By Will Hall, Message Executive Editor
WASHINGTON, D.C. (LBM)—Congress has approved a $2.2 trillion coronavirus impact aid bill that provides economic relief to workers and businesses; and, because of the work of many concerned lawmakers, these provisions extend also to 501(c)(3) entities, which include churches, Christian schools and other religious bodies.
Importantly, evangelists are eligible for the payroll protection loans provided in the legislation, too.
Basically, churches and other Christian ministries may receive a loan equal to 2.5 times the 12-month average of all salary costs.
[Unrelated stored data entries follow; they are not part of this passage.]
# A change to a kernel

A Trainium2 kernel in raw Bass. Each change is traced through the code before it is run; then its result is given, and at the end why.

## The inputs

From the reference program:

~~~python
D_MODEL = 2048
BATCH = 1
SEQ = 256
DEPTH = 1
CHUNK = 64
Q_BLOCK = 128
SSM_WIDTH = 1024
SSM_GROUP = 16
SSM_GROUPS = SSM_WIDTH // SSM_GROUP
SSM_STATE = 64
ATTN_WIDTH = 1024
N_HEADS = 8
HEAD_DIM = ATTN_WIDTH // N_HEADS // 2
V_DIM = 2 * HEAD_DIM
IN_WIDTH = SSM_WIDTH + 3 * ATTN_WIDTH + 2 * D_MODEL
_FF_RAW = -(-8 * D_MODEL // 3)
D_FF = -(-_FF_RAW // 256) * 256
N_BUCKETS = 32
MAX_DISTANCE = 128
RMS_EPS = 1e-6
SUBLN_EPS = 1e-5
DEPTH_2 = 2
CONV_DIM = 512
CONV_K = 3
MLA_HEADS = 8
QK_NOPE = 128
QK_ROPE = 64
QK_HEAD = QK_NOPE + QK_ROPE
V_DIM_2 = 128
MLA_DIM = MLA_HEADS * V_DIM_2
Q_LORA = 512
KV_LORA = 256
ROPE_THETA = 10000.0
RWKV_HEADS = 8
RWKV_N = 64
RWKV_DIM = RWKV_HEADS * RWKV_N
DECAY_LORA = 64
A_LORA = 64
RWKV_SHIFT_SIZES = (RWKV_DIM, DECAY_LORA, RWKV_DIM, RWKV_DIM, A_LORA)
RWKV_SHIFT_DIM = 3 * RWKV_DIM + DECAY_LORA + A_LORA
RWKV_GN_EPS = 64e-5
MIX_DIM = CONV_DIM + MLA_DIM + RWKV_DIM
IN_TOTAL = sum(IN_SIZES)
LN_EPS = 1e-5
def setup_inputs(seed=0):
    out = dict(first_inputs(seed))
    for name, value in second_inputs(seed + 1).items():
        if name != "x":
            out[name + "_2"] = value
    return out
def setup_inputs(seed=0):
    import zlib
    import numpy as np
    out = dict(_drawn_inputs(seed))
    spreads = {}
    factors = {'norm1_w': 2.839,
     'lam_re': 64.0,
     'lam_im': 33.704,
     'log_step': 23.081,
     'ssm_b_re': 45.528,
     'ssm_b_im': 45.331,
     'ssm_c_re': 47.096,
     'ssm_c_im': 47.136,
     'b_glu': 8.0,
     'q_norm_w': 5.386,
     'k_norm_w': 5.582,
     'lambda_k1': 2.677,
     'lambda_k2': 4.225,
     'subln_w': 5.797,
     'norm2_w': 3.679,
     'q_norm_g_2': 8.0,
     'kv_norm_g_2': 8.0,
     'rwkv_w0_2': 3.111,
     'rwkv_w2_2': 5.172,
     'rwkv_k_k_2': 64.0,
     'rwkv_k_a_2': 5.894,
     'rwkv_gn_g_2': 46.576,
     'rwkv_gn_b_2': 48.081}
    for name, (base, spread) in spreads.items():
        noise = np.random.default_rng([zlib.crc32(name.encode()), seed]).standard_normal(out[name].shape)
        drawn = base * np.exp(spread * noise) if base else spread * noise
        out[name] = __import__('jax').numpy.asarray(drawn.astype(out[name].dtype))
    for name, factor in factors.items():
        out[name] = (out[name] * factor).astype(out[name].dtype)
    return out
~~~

Essentially, this means each nonprofit will receive a loan equal to 2.5 months of payroll costs.
Up to 100 percent of these loans may be forgiven, based on employee retention.
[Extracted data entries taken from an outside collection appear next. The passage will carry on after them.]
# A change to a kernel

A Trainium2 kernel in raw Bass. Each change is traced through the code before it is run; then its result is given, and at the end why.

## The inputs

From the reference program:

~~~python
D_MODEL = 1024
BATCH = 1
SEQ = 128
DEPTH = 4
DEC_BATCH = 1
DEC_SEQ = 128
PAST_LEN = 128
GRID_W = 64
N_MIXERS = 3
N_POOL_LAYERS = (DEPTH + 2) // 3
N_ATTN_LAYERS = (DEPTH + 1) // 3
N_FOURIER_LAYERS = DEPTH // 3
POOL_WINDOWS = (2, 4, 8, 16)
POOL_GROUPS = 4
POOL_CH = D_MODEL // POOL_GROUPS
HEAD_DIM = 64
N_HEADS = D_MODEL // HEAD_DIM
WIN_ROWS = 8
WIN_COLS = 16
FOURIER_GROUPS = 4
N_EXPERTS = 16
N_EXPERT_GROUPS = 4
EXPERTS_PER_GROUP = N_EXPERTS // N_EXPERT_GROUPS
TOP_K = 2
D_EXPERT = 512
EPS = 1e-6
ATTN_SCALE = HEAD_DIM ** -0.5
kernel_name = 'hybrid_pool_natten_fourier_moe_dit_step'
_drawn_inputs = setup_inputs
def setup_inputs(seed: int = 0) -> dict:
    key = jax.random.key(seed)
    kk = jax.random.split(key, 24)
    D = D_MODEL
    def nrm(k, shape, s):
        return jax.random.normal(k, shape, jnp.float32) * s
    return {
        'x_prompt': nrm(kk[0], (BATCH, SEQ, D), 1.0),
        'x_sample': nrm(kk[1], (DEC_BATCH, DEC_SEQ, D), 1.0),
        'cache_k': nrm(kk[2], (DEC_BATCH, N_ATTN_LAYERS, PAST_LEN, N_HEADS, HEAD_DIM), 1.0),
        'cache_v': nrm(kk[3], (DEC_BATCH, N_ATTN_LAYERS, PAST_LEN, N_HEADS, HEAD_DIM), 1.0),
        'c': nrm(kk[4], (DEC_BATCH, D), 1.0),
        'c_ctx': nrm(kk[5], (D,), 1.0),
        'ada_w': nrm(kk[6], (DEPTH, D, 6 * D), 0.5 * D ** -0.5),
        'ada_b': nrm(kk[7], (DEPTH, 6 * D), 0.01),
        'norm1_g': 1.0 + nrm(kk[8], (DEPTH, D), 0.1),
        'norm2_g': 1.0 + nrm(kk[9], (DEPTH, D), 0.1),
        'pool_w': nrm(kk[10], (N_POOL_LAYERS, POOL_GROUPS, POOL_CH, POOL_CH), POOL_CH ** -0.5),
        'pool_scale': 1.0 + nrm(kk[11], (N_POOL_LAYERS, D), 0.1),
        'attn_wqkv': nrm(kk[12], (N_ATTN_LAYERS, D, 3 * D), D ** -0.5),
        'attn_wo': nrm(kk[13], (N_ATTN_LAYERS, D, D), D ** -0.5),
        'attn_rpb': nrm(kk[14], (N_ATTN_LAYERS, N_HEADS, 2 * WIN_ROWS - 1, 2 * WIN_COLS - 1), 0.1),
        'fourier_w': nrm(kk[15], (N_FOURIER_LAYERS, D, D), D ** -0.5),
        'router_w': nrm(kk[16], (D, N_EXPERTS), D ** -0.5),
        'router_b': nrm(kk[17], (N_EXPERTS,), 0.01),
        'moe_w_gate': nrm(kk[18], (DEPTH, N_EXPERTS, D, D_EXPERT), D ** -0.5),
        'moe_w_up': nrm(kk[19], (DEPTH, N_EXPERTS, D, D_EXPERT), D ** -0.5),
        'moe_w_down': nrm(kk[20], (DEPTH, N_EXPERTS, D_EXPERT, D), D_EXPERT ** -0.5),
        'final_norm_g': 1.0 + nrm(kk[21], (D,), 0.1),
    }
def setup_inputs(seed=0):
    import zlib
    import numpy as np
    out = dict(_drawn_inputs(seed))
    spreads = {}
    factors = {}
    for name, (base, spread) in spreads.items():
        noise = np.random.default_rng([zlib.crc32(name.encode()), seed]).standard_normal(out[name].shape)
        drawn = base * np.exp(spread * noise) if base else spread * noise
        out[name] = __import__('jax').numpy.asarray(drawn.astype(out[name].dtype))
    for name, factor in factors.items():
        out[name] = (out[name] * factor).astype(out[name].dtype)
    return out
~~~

There are two timeframes (either Jan. 1, 2020, through Feb. 29, 2020; or, Feb. 15, 2019, through June 30, 2019) for calculating the baseline monthly average of employees and this figure will be compared to the average number of employees still employed during the month of June 2020. The percentage of retention will amount to the percentage of the loan that will be forgiven.
The U.S. Treasury has issued guidance that can be found using the URL, https://home.treasury. gov/policy-issues/toppriorities/cares-act/ assistance-for-small-businesses.
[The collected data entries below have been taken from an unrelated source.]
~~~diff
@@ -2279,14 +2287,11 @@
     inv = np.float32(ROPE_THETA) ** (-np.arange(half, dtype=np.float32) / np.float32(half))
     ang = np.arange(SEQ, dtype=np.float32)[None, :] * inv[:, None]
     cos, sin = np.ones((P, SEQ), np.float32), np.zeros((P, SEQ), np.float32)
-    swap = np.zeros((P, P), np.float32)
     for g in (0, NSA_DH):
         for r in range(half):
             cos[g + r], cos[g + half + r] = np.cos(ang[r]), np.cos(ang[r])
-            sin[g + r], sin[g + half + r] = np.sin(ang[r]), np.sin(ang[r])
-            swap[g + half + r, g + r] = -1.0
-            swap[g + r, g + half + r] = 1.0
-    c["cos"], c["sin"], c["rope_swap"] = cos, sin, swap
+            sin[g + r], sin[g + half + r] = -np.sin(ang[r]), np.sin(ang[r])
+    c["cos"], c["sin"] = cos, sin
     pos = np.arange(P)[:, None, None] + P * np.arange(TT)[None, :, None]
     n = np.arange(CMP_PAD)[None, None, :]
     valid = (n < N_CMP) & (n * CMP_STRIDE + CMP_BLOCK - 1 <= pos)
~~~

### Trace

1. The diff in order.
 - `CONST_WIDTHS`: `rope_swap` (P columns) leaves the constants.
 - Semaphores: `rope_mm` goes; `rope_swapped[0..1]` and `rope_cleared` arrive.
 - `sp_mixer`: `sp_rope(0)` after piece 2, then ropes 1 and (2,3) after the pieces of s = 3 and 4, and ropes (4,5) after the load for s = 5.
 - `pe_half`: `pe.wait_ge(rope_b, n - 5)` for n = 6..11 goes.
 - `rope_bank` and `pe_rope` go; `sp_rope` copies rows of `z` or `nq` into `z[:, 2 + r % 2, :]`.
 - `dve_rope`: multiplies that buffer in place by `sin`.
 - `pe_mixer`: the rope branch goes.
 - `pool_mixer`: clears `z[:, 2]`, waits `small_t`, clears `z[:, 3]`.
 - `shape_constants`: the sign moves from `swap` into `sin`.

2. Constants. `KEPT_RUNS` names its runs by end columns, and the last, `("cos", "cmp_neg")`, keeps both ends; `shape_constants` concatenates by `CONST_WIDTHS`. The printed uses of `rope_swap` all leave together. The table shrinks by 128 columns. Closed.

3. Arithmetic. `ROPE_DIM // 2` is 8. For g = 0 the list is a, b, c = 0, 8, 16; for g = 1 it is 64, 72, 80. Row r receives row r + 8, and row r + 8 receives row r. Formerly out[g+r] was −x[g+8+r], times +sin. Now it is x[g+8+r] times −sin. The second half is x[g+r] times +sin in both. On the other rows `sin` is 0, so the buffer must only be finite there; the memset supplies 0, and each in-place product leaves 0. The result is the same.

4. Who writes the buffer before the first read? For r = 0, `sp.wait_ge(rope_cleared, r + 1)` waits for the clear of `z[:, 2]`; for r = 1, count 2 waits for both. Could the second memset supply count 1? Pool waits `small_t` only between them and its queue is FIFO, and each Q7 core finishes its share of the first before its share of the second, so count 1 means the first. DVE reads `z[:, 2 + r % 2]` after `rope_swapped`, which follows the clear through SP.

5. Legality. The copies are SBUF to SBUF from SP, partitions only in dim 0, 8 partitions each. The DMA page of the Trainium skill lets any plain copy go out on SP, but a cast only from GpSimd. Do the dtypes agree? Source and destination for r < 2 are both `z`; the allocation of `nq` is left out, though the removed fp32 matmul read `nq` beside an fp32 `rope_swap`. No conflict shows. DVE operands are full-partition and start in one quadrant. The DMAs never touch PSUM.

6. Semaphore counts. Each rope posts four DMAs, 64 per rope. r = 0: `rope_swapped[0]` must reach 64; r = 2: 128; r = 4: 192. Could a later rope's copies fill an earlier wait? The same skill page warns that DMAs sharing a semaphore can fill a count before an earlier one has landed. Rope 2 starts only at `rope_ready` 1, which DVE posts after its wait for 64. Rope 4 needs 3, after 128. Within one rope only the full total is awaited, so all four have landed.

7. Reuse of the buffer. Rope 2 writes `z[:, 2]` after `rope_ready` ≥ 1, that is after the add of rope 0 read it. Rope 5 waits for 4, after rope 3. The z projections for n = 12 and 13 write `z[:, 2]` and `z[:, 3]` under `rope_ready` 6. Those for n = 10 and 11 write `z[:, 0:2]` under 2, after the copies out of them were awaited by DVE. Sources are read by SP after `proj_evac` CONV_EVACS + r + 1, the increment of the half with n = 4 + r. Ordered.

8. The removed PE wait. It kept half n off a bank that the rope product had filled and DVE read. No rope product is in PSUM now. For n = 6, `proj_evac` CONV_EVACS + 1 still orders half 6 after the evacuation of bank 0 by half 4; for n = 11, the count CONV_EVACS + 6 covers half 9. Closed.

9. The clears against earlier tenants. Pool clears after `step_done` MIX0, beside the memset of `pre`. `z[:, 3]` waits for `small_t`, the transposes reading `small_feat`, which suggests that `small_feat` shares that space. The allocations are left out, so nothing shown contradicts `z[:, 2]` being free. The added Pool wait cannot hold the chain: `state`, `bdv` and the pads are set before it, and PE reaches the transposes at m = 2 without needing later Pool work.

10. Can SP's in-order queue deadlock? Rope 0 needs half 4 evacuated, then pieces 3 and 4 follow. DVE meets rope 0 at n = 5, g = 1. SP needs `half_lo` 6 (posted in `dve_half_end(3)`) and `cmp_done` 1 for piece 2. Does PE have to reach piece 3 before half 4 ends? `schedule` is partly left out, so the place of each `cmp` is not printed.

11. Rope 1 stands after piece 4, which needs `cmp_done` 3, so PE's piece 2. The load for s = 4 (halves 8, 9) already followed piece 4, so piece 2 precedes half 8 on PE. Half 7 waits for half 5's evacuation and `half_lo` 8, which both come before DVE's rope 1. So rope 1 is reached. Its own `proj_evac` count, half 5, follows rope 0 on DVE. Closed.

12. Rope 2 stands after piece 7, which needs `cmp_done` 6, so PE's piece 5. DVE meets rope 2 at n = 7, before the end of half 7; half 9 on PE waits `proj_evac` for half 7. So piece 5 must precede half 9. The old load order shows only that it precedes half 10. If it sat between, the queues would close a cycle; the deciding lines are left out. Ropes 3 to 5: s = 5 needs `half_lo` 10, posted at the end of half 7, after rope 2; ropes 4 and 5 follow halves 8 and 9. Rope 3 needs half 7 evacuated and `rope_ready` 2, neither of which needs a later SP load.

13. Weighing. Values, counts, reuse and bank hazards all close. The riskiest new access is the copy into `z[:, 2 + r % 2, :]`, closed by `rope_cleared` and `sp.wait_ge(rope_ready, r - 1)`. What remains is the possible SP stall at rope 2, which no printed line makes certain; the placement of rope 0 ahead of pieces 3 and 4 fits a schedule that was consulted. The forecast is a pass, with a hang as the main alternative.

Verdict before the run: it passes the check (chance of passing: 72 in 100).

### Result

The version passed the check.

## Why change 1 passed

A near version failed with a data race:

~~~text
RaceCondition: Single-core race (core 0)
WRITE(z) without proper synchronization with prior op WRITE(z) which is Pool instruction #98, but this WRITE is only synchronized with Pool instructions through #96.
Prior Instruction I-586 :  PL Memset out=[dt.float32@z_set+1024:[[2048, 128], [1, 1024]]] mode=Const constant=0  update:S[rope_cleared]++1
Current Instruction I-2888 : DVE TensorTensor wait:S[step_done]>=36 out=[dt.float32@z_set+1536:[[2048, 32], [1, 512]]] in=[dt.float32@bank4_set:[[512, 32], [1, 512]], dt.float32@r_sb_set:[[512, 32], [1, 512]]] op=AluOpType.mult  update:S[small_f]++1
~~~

Church leaders seeking a loan should create a spreadsheet, totaling all annual payroll costs per employee, not to exceed $100,000 per employee, from March 2019 through February 2020. Costs may include:
— group health care benefits
— paid sick, medical, or family leave
— insurance premiums
— commissions, or similar compensations
— telephone reimbursement
— travel reimbursement
— housing allowance Divide the total annual cost by 12 and then multiply this number by 2.5 to determine the qualifying loan amount.
Also, nonprofits can include requests that the loan also cover:
— payments of interest on any mortgage obligation (which shall not include any prepayment of or payment of principal on a mortgage obligation) — rent (including rent under a lease agreement)
— interest on any other debt obligations that were incurred before the covered period
However, only up to 25 percent of the amount of the loan related to non-payroll costs will be forgiven. Evangelists qualify for the payroll protection loans and the other provisions for nonprofits if they have set up a 501(c) (3) for their respective ministries. Otherwise they qualify at least for payroll protection loans as self-employed individuals, and may apply under the same terms and conditions of other selfemployed applicants.